Hello,
I am writing a WFP kernel mode component and I am still learning about windows filtering platform.
I want to capture certain details about a TLS connection when the TLS connection is being established.
I would like to capture
TLS version
The cipher selected by the server (I need to capture the Server Hello at the client for this I guess)
The certificate details
I would like to know in which layer can I capture this information
FWPM_LAYER_ALE_FLOW_ESTABLISHED_V4 - will this layer give me the needed information?
Thanks in advance.
A TLS connection is just a straight TCP protocol. I would think you’d want FWPM_LAYER_STREAM_V4, although you will probably need the FLOW_ESTABLISHED notification so you know about new connections. Remember that TLS can occur on any TCP port.

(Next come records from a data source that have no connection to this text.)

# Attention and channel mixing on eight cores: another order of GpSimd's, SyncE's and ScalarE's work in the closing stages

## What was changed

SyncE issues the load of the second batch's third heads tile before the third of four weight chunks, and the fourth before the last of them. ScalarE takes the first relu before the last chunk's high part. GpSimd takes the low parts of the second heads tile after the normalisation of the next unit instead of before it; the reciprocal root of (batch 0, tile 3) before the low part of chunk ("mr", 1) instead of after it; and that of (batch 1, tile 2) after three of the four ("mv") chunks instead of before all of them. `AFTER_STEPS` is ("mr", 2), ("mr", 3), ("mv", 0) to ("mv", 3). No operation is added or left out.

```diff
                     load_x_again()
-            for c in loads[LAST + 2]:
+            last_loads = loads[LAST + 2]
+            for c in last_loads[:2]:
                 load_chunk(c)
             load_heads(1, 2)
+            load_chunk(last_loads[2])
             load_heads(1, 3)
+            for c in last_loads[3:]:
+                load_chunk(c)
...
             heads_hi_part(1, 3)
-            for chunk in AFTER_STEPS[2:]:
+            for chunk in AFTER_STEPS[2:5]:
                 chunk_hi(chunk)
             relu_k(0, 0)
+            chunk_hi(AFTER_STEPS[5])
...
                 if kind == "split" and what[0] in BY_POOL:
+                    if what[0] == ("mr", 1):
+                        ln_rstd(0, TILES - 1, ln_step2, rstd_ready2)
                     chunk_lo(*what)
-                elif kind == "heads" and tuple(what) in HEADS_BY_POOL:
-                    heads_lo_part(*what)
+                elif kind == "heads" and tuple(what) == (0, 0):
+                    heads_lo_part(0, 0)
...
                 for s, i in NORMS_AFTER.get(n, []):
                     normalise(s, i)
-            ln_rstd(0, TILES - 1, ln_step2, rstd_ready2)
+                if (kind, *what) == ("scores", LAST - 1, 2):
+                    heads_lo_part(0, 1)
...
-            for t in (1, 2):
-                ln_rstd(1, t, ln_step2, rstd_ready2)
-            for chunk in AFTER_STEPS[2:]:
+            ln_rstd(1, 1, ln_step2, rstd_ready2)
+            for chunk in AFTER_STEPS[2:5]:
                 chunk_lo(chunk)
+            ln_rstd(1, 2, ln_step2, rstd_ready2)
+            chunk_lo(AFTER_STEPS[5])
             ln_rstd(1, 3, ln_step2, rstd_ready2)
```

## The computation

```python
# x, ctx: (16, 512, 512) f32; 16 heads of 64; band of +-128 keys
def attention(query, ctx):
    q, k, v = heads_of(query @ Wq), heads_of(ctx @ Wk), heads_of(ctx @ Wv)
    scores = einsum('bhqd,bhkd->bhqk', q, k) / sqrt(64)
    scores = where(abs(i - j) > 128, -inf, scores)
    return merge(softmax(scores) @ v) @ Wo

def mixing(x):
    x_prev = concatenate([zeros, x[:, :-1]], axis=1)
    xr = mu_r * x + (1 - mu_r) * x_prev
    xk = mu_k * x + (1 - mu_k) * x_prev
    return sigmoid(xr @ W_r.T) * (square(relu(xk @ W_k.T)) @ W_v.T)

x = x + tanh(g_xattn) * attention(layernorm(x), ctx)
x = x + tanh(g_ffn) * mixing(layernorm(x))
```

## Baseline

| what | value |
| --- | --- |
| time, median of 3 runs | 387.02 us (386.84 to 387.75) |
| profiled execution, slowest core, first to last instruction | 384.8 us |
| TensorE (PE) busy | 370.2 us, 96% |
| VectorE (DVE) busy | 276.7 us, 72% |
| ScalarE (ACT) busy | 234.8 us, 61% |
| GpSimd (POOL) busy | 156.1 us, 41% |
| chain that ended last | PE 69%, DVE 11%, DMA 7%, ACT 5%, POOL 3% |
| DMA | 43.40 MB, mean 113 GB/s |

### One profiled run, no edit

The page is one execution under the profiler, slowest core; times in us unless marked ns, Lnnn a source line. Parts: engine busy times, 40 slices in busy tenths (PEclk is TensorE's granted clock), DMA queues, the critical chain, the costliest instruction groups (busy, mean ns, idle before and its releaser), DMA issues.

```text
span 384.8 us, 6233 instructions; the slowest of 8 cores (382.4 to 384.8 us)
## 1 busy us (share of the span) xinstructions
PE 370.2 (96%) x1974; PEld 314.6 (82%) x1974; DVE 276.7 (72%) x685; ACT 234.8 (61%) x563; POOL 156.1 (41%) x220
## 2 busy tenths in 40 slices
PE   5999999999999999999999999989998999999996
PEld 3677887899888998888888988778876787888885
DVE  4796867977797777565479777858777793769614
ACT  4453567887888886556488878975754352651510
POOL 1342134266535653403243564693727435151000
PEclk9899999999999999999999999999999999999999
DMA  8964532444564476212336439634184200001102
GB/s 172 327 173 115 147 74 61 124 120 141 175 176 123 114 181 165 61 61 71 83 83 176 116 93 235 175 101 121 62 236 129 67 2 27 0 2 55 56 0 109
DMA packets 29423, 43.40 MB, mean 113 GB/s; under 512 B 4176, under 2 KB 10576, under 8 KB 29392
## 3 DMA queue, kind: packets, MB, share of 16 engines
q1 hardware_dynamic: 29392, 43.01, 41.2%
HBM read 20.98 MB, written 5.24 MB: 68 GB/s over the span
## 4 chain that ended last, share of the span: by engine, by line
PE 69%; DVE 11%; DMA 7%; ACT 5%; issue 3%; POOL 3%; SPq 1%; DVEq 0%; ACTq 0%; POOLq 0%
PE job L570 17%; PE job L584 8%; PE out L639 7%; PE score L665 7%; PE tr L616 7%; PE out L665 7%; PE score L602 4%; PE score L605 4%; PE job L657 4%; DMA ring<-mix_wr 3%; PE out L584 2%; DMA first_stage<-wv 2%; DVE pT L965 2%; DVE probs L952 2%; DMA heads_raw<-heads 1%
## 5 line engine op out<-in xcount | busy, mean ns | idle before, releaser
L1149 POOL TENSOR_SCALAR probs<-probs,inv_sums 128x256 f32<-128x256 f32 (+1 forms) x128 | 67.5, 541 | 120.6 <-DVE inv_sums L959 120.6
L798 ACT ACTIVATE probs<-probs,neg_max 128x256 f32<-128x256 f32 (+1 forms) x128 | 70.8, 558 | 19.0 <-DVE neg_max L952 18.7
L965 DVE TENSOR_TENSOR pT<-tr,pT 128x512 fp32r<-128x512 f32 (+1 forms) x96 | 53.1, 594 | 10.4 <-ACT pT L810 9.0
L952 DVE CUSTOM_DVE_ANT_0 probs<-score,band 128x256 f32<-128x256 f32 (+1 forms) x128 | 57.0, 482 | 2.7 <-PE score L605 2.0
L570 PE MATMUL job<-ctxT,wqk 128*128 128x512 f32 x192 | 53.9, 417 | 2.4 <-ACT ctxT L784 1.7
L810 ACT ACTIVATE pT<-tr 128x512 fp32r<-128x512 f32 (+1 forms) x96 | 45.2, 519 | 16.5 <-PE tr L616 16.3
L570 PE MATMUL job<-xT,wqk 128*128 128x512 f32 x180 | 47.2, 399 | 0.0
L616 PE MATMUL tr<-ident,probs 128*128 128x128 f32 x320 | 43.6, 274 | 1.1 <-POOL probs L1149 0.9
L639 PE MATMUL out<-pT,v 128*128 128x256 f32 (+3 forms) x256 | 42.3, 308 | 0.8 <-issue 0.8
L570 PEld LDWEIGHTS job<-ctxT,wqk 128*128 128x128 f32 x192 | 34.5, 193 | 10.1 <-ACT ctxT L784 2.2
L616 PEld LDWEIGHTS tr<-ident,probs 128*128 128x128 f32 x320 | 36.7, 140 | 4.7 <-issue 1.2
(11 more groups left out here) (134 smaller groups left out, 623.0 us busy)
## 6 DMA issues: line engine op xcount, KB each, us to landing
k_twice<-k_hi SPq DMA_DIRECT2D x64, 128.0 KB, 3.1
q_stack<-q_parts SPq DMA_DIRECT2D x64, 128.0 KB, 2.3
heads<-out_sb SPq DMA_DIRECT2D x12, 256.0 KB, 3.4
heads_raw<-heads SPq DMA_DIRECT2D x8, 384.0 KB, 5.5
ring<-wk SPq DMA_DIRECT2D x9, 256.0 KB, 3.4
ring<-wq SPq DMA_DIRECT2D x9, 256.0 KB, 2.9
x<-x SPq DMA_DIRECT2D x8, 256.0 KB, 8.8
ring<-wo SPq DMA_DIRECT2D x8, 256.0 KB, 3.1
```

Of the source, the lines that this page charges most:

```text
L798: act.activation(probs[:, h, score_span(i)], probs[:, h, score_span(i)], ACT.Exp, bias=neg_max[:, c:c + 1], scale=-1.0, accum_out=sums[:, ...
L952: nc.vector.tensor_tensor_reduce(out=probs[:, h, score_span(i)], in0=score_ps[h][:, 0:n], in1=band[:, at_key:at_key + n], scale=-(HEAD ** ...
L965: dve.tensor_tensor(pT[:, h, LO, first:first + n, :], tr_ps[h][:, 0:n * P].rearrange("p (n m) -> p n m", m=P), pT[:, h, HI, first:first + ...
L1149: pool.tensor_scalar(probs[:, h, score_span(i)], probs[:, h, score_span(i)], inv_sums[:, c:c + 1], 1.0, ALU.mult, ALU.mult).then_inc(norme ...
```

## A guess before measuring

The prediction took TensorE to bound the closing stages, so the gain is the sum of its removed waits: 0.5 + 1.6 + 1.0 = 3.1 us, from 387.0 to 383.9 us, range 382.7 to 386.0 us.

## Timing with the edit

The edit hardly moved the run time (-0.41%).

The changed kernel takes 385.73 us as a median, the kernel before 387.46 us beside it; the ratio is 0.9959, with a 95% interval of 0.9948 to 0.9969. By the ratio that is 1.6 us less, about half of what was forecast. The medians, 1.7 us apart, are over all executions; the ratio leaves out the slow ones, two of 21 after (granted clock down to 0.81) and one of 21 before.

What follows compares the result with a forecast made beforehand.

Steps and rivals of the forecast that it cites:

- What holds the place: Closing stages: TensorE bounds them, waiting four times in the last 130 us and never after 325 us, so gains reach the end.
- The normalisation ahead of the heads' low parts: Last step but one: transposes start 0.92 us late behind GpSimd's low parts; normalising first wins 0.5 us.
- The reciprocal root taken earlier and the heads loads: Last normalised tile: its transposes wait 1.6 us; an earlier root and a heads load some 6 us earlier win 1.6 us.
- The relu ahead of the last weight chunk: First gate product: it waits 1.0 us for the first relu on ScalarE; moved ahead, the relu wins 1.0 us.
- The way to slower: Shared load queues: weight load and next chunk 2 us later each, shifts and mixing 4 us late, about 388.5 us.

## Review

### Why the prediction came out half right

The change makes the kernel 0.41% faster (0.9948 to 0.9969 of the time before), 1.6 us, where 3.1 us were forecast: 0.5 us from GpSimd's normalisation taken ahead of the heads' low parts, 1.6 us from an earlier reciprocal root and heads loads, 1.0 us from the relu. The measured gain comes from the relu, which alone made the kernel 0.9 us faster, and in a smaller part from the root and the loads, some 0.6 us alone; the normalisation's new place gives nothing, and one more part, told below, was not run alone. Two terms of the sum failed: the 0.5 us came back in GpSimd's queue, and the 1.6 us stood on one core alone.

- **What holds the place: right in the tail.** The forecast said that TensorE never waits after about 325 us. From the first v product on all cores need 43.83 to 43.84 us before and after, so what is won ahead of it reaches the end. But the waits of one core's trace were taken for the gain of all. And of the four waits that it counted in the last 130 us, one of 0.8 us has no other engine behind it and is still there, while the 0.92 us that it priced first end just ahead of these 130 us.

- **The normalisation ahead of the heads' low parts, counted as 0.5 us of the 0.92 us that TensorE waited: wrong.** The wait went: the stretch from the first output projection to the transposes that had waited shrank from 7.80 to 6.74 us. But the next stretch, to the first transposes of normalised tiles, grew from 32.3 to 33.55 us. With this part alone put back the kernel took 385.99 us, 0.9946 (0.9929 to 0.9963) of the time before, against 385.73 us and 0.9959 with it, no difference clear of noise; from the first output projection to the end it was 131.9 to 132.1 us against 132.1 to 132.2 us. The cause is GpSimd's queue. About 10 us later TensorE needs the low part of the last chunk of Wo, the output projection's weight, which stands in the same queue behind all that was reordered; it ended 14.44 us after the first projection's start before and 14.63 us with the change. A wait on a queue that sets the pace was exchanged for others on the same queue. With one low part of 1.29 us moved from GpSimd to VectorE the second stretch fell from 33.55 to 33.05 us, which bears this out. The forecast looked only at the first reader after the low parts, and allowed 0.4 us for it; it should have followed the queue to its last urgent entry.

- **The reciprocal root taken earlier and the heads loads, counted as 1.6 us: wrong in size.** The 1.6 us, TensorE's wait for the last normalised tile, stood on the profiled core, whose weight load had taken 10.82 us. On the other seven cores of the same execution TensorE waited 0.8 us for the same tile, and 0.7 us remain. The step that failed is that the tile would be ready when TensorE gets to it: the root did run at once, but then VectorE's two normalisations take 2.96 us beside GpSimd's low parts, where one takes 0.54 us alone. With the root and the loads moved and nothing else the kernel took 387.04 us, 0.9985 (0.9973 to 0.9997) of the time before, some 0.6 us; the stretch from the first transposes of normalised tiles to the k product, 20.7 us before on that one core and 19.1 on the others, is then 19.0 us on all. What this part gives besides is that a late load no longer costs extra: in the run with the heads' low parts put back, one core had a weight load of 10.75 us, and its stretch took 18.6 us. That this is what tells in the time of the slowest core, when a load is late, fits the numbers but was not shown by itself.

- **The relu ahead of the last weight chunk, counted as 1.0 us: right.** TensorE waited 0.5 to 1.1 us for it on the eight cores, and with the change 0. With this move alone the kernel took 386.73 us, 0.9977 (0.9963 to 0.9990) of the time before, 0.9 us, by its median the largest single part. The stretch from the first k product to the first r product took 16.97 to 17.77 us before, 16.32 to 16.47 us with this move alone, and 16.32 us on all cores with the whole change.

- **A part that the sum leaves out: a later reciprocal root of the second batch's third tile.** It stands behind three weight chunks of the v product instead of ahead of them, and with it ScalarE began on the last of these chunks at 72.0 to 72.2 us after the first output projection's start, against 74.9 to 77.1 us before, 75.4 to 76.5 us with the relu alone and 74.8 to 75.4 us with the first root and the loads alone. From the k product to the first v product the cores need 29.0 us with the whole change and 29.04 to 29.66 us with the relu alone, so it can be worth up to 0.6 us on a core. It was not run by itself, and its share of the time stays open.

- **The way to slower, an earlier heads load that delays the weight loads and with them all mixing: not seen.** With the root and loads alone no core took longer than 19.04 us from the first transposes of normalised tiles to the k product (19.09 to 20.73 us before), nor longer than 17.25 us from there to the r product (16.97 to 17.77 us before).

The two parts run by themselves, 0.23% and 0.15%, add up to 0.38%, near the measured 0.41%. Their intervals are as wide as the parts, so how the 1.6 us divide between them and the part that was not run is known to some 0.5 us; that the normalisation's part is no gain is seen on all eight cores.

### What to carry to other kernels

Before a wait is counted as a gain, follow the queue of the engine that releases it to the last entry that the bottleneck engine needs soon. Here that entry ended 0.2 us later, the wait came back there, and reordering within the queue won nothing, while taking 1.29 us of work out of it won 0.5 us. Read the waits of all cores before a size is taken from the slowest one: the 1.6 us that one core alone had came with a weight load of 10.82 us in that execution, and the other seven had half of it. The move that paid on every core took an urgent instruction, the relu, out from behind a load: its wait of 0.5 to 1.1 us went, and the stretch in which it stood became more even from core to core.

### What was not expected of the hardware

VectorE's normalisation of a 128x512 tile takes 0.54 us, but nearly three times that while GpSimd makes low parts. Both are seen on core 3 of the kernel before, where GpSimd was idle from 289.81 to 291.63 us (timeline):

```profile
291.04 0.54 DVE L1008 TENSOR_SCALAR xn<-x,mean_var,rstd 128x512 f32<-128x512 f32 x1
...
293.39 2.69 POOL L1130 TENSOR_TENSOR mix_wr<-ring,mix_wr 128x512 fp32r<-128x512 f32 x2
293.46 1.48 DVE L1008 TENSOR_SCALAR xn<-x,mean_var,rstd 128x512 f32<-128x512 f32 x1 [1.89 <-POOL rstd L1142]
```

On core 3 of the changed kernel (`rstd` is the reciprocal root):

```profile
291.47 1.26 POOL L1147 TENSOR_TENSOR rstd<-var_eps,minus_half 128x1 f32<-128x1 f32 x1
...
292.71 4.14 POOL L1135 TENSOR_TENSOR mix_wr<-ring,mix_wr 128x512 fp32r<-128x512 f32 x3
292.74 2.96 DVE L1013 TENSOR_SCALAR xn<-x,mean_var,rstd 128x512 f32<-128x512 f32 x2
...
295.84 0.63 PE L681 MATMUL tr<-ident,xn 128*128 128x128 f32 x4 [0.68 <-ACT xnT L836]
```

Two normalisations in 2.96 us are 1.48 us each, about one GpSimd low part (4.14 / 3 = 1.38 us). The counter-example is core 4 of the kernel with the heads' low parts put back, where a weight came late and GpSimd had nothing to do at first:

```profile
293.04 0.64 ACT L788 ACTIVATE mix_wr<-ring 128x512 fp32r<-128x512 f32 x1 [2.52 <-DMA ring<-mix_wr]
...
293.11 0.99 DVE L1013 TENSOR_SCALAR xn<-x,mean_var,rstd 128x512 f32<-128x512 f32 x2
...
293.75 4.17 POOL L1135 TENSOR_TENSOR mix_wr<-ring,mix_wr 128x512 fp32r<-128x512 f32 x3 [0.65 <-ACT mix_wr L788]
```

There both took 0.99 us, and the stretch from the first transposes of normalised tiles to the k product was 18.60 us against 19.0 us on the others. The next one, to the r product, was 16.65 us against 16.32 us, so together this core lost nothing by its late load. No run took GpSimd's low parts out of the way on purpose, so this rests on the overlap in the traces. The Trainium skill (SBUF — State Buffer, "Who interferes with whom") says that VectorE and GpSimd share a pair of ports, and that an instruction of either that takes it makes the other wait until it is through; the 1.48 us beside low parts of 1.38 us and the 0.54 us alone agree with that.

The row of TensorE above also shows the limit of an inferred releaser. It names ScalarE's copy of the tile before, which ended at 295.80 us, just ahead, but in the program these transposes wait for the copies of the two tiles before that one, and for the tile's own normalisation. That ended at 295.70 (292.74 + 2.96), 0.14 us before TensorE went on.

I was looking at MSDN link https://docs.microsoft.com/en-us/windows/win32/fwp/tcp-packet-flows and I can capture the ciphers which the client sends to the server at FWPM_LAYER_ALE_AUTH_CONNECT_V4. However the server in SYNC-ACK sends the cipher it has selected and also the certificate. I would like to capture that information. Also the TLS version, I did not find this info in any of the ALE layers, especially when the client gets Server Hello message. I thought that FWPM_LAYER_STREAM_V4 will be useful once the handshake is complete. Please let me know if FWPM_LAYER_STREAM_V4 can be used to capture Server Hello message.
… Also the TLS version, I did not find this info in any of the ALE layers, especially when the client gets Server Hello message. I thought that FWPM_LAYER_STREAM_V4 will be useful once the handshake is complete. Please let me know if FWPM_LAYER_STREAM_V4 can be used to capture Server Hello message.
TLS is not part of the TCP protocol, it’s a separate layer that passes over a TCP socket. So, the TLS handshake shouldn’t even begin until the TCP connection is totally established, and the TLS exchange should just appear as normal TCP traffic. That’s why I would expect it in FWPM_LAYER_STREAM_V4.
However, I freely admit there are things in the filtering platform that don’t match my expectations.
Thanks Martin and Tim, I would like to have some more information on the order in which callouts are called and I am not getting an MSDN reference for the same. For example, after a TCP connect, which callout gets called first and the subsequent callouts which get called after that.
Tim I guess you are saying that once the flow is established, I need to monitor the FWPM_LAYER_STREAM_V4. I will proceed in that direction.
Martin, thanks for pointing out about TLS 1.3, will the inbound transport V4 give me unencrypted certificate?
No, according to RFC 8446 (TLS 1.3), all handshake messages after the ServerHello are encrypted.
As far as I know, the inbound/outbound transport layers just give you the incoming/outgoing data as packets whereas stream layers allow you to treat them more as stream. I suggested the inbound/outbound transport layers since I have some experience with them.